По возвращении надо задать этот вопрос Ортеге — теперь уже мэру Ортеге.
Что до всей этой чуши о продаже Нью-Мексико, Аризоны и Южной Каролины Всемирному Халифату…
Ник открыл глаза и через спутниковый канал «ошкоша» подключил свой телефон к интернету. Синта Исии не обращал на него внимания. Ник засунул в уши наушники, сделал так, чтобы картинка с экрана отображалась на его противосолнечных очках, и пробежался по новостям.
Ник говорил дону Нухаеву, что исламисты не придут в Северную Америку, потому что в этих пустынных штатах, захваченных реконкистой, нет инфраструктуры. Но, глядя на экран, он понял, что Всемирный Исламский Халифат за последние четверть века своей экспансии не испытывал ни уважения, ни потребности в местных языках, культуре, законах и инфраструктуре. Последняя интересовала мусульман лишь в плане разграбления. Они приносили с собой язык, культуру, законы и свою религиозную инфраструктуру. И большая часть этой инфраструктуры была средневековой: кланы, племена, убийства чести, невыносимый религиозный буквализм и нетерпимость, каких иудаизм или христианство не знали уже на протяжении шести веков.
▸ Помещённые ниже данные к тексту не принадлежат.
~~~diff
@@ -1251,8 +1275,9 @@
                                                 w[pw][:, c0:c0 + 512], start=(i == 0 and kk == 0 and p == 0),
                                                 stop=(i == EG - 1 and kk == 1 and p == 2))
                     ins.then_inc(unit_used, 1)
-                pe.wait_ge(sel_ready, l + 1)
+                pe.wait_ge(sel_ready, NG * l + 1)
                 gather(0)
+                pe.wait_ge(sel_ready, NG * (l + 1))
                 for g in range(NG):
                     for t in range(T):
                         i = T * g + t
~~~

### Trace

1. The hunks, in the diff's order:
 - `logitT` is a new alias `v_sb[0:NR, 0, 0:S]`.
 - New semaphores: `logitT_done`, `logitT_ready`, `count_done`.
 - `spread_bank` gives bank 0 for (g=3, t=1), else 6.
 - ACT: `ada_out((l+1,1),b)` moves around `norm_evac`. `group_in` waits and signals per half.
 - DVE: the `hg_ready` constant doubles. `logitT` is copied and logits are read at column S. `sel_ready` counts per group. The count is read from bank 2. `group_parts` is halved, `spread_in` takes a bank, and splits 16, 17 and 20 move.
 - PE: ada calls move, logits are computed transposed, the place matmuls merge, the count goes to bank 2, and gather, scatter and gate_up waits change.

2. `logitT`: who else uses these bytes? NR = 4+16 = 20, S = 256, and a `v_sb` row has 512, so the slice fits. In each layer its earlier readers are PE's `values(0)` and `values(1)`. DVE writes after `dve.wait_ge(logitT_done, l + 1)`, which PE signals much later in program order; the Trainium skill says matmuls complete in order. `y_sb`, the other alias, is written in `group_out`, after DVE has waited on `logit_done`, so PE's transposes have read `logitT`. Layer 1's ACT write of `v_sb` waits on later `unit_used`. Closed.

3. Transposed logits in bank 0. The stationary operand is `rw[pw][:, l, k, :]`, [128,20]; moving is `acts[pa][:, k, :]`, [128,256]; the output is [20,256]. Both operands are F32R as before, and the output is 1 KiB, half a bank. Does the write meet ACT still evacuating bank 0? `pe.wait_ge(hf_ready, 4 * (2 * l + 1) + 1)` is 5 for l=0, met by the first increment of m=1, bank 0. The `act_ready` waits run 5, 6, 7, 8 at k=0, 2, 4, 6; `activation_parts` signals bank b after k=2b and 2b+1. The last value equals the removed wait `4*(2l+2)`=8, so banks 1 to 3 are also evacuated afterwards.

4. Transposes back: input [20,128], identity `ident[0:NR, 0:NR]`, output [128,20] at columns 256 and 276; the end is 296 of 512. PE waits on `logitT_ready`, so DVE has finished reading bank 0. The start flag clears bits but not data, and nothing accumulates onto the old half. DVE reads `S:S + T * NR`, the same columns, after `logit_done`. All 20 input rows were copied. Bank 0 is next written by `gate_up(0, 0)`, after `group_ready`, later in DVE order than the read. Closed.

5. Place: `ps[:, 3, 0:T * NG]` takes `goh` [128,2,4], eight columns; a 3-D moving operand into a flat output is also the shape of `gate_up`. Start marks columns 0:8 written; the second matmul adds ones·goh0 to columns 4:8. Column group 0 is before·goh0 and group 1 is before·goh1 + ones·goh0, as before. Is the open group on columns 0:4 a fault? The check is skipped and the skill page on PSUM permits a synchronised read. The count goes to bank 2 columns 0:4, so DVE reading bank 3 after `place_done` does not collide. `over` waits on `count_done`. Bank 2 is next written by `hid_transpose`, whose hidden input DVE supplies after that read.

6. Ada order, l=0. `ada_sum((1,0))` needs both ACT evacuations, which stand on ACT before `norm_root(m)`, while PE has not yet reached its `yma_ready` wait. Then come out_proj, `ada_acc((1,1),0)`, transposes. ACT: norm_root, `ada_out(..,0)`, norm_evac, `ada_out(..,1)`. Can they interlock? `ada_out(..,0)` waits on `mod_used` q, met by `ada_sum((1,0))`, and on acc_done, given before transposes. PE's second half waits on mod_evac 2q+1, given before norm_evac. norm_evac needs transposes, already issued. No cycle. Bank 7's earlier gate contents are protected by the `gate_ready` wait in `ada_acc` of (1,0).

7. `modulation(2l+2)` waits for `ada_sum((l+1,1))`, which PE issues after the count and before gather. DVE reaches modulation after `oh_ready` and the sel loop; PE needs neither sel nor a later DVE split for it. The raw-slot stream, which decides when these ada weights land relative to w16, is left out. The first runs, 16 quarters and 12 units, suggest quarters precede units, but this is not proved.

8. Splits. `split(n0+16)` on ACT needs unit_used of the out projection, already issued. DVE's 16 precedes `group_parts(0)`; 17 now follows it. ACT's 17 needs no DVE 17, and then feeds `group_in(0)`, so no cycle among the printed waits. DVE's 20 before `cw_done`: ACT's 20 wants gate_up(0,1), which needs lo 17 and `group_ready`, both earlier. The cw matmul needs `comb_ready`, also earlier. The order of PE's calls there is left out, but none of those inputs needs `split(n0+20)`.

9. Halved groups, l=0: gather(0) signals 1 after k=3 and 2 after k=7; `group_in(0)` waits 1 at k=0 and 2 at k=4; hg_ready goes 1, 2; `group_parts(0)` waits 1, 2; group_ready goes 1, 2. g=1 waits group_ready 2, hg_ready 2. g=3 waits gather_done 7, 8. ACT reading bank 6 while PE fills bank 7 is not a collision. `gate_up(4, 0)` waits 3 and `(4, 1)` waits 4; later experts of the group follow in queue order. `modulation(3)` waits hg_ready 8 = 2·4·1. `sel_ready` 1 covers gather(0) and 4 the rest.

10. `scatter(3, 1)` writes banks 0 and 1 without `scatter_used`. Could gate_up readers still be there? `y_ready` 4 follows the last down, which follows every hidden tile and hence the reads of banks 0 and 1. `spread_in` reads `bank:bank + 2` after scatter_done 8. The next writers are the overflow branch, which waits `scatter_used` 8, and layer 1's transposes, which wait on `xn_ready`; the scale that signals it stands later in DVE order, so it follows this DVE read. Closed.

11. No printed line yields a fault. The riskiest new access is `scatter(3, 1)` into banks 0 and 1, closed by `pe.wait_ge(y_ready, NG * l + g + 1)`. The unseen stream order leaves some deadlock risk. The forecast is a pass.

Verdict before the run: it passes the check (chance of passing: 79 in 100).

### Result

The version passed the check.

Основой расширяющейся исламской инфраструктуры, как понимал Ник, листая страницу за страницей, был шариат для тех, кто обитал в границах Халифата, — как для мусульман, так и неверных-зимми. А за его пределами на все государства и цивилизации неверных было нацелено отравленное копье джихада. Ник нашел нужные архивные страницы и обнаружил, что Халифат обладает более чем 10 000 атомных боеголовок — намного больше, чем 5500 японских.
Всего за полминуты он выяснил, что Штаты после гордого одностороннего разоружения (согласно договорам СНВ с Россией, — но другая сторона разоружаться не спешила) со второго десятилетия этого века имели 26 атомных зарядов на самолетах или ракетах. Еще 124 находились на хранении (все старше пятидесяти лет, все ненадежные, не проходившие проверку и большей частью без средств доставки).
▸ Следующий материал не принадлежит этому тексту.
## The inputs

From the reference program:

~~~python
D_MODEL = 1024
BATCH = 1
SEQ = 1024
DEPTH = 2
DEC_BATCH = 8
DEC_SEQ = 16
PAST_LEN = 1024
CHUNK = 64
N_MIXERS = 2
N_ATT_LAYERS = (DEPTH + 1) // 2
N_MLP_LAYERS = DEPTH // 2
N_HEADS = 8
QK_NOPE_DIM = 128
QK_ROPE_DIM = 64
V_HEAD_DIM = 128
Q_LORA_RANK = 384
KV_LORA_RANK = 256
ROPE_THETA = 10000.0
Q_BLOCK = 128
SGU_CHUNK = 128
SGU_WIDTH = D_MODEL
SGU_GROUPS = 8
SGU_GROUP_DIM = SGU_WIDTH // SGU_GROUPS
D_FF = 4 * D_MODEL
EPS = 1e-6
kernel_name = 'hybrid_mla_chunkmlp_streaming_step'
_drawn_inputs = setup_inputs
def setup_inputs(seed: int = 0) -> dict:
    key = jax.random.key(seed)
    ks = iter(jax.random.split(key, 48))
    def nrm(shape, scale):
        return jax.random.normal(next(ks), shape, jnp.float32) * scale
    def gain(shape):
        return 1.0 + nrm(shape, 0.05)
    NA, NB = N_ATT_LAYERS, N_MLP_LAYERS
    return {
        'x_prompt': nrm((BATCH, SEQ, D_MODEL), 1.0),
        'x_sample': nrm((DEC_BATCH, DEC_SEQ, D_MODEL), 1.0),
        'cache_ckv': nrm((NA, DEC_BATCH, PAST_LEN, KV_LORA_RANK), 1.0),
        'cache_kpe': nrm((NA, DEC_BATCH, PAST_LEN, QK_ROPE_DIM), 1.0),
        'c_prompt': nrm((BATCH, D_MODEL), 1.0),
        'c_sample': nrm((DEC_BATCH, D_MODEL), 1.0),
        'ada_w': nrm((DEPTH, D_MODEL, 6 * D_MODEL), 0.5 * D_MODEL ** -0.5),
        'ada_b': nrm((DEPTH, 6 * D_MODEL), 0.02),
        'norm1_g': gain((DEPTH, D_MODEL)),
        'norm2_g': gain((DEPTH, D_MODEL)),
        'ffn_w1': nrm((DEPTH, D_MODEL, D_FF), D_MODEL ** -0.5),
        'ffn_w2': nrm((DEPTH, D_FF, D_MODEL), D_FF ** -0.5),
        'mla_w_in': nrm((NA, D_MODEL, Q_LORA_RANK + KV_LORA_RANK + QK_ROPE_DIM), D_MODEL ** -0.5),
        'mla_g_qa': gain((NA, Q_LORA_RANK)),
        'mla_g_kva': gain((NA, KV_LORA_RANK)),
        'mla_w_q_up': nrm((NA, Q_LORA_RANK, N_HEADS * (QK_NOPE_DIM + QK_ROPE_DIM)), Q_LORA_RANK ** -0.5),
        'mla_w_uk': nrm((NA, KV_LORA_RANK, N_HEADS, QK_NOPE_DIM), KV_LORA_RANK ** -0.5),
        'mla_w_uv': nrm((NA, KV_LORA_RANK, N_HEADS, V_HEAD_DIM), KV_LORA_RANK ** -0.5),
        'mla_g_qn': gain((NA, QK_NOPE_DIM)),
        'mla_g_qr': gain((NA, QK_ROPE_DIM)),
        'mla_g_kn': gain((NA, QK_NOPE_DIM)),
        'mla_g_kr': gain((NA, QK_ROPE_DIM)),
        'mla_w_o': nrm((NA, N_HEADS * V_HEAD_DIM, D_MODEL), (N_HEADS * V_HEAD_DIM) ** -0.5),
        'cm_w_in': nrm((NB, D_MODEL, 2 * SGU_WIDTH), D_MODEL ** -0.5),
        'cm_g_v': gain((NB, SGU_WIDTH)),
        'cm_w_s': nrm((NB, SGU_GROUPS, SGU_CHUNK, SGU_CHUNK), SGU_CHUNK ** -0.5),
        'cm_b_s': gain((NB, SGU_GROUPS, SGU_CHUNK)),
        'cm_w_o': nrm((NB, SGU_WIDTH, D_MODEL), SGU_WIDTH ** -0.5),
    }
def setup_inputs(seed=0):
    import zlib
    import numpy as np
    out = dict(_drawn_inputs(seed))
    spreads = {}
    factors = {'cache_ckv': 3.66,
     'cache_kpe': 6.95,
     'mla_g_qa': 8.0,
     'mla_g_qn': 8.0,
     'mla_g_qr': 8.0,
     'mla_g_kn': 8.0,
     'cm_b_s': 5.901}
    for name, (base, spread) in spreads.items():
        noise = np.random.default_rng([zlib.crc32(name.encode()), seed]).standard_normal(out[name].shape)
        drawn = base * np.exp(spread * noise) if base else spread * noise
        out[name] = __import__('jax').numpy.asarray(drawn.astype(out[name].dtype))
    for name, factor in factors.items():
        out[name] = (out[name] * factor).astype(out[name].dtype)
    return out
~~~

Пробегая страницы, Ник увидел изображение серпа, так часто мелькавшее в телевизоре («полумесяц», как всегда называли его гордые вожди Всемирного Халифата), символа культурного и политического влияния мусульман. Оно распространялось от Ближнего Востока по всей Евразии, Восточной и Западной Европе, а в другом направлении — на Африку. Другие полумесяцы покрывали Индонезию и большую часть Тихоокеанского региона, где мусульмане, скрежеща зубами, сосуществовали с Японией и ее Новой сферой взаимного процветания Юго-Восточной Азии. Европейский полумесяц, крупнее по размеру, захватывал бывшее Соединенное Королевство и полярные области, а кончик его глубоко вонзился в Канаду. Канадцы проявили готовность и чуть ли не горячее желание «поделиться богатствами» своей, северной части континента. Их религиозное кредо — насаждаемые сверху мультикультурализм и этнокультурное разнообразие, давно вытеснившие в Канаде христианство, — меньше чем за два поколения породило теократическую культуру, уничтожившую всякое разнообразие.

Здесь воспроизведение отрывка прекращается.